(Data extracted from a collection)
====
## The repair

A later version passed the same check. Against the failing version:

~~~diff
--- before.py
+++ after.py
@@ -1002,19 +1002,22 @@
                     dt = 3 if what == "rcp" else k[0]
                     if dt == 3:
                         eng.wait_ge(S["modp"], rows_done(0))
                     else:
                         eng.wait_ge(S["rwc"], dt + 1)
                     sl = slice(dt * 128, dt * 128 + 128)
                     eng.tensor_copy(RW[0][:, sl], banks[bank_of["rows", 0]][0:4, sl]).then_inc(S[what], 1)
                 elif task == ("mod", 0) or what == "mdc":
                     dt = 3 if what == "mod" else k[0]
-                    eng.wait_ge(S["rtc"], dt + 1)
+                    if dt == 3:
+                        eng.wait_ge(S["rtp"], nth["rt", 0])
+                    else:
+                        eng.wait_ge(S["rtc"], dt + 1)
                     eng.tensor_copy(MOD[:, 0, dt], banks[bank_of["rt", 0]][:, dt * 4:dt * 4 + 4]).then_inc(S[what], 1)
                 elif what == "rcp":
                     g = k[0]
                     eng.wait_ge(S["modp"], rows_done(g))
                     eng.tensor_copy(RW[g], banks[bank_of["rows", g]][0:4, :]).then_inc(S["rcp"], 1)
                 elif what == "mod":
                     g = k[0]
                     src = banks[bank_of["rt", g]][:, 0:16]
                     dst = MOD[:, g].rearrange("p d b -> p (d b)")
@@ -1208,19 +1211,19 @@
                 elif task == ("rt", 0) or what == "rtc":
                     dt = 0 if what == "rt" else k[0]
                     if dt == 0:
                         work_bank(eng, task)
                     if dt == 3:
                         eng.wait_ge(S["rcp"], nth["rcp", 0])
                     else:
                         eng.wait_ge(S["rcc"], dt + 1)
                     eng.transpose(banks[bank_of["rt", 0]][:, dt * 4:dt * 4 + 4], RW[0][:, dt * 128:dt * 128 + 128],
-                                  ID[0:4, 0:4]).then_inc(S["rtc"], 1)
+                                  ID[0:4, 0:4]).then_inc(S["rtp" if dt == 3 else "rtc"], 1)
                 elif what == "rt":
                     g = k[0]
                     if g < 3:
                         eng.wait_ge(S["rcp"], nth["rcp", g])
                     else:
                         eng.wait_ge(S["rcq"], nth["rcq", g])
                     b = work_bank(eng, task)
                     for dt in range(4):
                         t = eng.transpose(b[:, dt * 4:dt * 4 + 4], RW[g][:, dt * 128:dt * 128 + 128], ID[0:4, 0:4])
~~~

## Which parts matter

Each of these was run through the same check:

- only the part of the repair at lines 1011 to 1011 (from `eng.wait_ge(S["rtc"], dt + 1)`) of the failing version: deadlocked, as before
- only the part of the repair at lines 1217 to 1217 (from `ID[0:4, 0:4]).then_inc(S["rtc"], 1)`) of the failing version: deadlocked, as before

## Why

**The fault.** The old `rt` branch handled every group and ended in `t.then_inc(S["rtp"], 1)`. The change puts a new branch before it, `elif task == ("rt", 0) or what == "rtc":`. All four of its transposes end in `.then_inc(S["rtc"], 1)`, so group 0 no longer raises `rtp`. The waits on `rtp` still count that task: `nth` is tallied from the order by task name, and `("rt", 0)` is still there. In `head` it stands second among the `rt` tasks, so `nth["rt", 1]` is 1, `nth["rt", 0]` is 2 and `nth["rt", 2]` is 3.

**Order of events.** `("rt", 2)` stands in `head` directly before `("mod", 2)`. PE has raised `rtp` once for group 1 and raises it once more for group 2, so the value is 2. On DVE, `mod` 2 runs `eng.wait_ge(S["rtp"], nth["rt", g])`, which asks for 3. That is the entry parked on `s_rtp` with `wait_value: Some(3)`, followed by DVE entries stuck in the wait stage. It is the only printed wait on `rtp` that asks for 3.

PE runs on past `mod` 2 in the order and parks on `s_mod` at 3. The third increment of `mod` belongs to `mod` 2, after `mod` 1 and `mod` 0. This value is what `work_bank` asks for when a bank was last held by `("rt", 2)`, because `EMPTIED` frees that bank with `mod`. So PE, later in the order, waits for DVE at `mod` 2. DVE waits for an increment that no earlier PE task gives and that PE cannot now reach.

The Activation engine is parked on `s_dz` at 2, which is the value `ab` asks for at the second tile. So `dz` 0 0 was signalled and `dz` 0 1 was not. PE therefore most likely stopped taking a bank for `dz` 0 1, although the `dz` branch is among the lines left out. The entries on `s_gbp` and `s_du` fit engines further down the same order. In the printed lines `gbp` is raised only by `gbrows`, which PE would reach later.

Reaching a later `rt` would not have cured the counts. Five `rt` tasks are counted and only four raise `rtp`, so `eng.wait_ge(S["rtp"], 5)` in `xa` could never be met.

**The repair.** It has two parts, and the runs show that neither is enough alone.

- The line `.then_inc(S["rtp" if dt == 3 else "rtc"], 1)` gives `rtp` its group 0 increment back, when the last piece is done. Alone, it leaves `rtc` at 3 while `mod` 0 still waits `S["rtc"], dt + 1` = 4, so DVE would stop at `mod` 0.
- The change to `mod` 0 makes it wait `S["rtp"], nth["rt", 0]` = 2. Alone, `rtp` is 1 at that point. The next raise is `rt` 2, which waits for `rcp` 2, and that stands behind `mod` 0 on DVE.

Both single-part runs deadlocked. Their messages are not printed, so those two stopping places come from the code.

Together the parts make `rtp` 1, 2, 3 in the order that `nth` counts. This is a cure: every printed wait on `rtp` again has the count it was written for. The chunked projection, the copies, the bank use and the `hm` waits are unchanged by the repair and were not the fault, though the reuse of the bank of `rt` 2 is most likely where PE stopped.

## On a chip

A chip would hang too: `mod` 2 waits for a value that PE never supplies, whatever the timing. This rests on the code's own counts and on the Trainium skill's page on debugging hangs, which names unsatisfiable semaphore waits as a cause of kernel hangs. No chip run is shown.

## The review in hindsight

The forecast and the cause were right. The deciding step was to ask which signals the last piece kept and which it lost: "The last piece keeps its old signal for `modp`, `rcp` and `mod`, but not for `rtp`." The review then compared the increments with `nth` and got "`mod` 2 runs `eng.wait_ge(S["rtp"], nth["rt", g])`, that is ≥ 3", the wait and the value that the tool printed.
====
Make an exact copy of the data above.

### Finished task
## The repair

A later version passed the same check. Against the failing version:

~~~diff
--- before.py
+++ after.py
@@ -1002,19 +1002,22 @@
                     dt = 3 if what == "rcp" else k[0]
                     if dt == 3:
                         eng.wait_ge(S["modp"], rows_done(0))
                     else:
                         eng.wait_ge(S["rwc"], dt + 1)
                     sl = slice(dt * 128, dt * 128 + 128)
                     eng.tensor_copy(RW[0][:, sl], banks[bank_of["rows", 0]][0:4, sl]).then_inc(S[what], 1)
                 elif task == ("mod", 0) or what == "mdc":
                     dt = 3 if what == "mod" else k[0]
-                    eng.wait_ge(S["rtc"], dt + 1)
+                    if dt == 3:
+                        eng.wait_ge(S["rtp"], nth["rt", 0])
+                    else:
+                        eng.wait_ge(S["rtc"], dt + 1)
                     eng.tensor_copy(MOD[:, 0, dt], banks[bank_of["rt", 0]][:, dt * 4:dt * 4 + 4]).then_inc(S[what], 1)
                 elif what == "rcp":
                     g = k[0]
                     eng.wait_ge(S["modp"], rows_done(g))
                     eng.tensor_copy(RW[g], banks[bank_of["rows", g]][0:4, :]).then_inc(S["rcp"], 1)
                 elif what == "mod":
                     g = k[0]
                     src = banks[bank_of["rt", g]][:, 0:16]
                     dst = MOD[:, g].rearrange("p d b -> p (d b)")
@@ -1208,19 +1211,19 @@
                 elif task == ("rt", 0) or what == "rtc":
                     dt = 0 if what == "rt" else k[0]
                     if dt == 0:
                         work_bank(eng, task)
                     if dt == 3:
                         eng.wait_ge(S["rcp"], nth["rcp", 0])
                     else:
                         eng.wait_ge(S["rcc"], dt + 1)
                     eng.transpose(banks[bank_of["rt", 0]][:, dt * 4:dt * 4 + 4], RW[0][:, dt * 128:dt * 128 + 128],
-                                  ID[0:4, 0:4]).then_inc(S["rtc"], 1)
+                                  ID[0:4, 0:4]).then_inc(S["rtp" if dt == 3 else "rtc"], 1)
                 elif what == "rt":
                     g = k[0]
                     if g < 3:
                         eng.wait_ge(S["rcp"], nth["rcp", g])
                     else:
                         eng.wait_ge(S["rcq"], nth["rcq", g])
                     b = work_bank(eng, task)
                     for dt in range(4):
                         t = eng.transpose(b[:, dt * 4:dt * 4 + 4], RW[g][:, dt * 128:dt * 128 + 128], ID[0:4, 0:4])
~~~

## Which parts matter

Each of these was run through the same check:

- only the part of the repair at lines 1011 to 1011 (from `eng.wait_ge(S["rtc"], dt + 1)`) of the failing version: deadlocked, as before
- only the part of the repair at lines 1217 to 1217 (from `ID[0:4, 0:4]).then_inc(S["rtc"], 1)`) of the failing version: deadlocked, as before

## Why

**The fault.** The old `rt` branch handled every group and ended in `t.then_inc(S["rtp"], 1)`. The change puts a new branch before it, `elif task == ("rt", 0) or what == "rtc":`. All four of its transposes end in `.then_inc(S["rtc"], 1)`, so group 0 no longer raises `rtp`. The waits on `rtp` still count that task: `nth` is tallied from the order by task name, and `("rt", 0)` is still there. In `head` it stands second among the `rt` tasks, so `nth["rt", 1]` is 1, `nth["rt", 0]` is 2 and `nth["rt", 2]` is 3.

**Order of events.** `("rt", 2)` stands in `head` directly before `("mod", 2)`. PE has raised `rtp` once for group 1 and raises it once more for group 2, so the value is 2. On DVE, `mod` 2 runs `eng.wait_ge(S["rtp"], nth["rt", g])`, which asks for 3. That is the entry parked on `s_rtp` with `wait_value: Some(3)`, followed by DVE entries stuck in the wait stage. It is the only printed wait on `rtp` that asks for 3.

PE runs on past `mod` 2 in the order and parks on `s_mod` at 3. The third increment of `mod` belongs to `mod` 2, after `mod` 1 and `mod` 0. This value is what `work_bank` asks for when a bank was last held by `("rt", 2)`, because `EMPTIED` frees that bank with `mod`. So PE, later in the order, waits for DVE at `mod` 2. DVE waits for an increment that no earlier PE task gives and that PE cannot now reach.

The Activation engine is parked on `s_dz` at 2, which is the value `ab` asks for at the second tile. So `dz` 0 0 was signalled and `dz` 0 1 was not. PE therefore most likely stopped taking a bank for `dz` 0 1, although the `dz` branch is among the lines left out. The entries on `s_gbp` and `s_du` fit engines further down the same order. In the printed lines `gbp` is raised only by `gbrows`, which PE would reach later.

Reaching a later `rt` would not have cured the counts. Five `rt` tasks are counted and only four raise `rtp`, so `eng.wait_ge(S["rtp"], 5)` in `xa` could never be met.

**The repair.** It has two parts, and the runs show that neither is enough alone.

- The line `.then_inc(S["rtp" if dt == 3 else "rtc"], 1)` gives `rtp` its group 0 increment back, when the last piece is done. Alone, it leaves `rtc` at 3 while `mod` 0 still waits `S["rtc"], dt + 1` = 4, so DVE would stop at `mod` 0.
- The change to `mod` 0 makes it wait `S["rtp"], nth["rt", 0]` = 2. Alone, `rtp` is 1 at that point. The next raise is `rt` 2, which waits for `rcp` 2, and that stands behind `mod` 0 on DVE.

Both single-part runs deadlocked. Their messages are not printed, so those two stopping places come from the code.

Together the parts make `rtp` 1, 2, 3 in the order that `nth` counts. This is a cure: every printed wait on `rtp` again has the count it was written for. The chunked projection, the copies, the bank use and the `hm` waits are unchanged by the repair and were not the fault, though the reuse of the bank of `rt` 2 is most likely where PE stopped.

## On a chip

A chip would hang too: `mod` 2 waits for a value that PE never supplies, whatever the timing. This rests on the code's own counts and on the Trainium skill's page on debugging hangs, which names unsatisfiable semaphore waits as a cause of kernel hangs. No chip run is shown.

## The review in hindsight

The forecast and the cause were right. The deciding step was to ask which signals the last piece kept and which it lost: "The last piece keeps its old signal for `modp`, `rcp` and `mod`, but not for `rtp`." The review then compared the increments with `nth` and got "`mod` 2 runs `eng.wait_ge(S["rtp"], nth["rt", g])`, that is ≥ 3", the wait and the value that the tool printed.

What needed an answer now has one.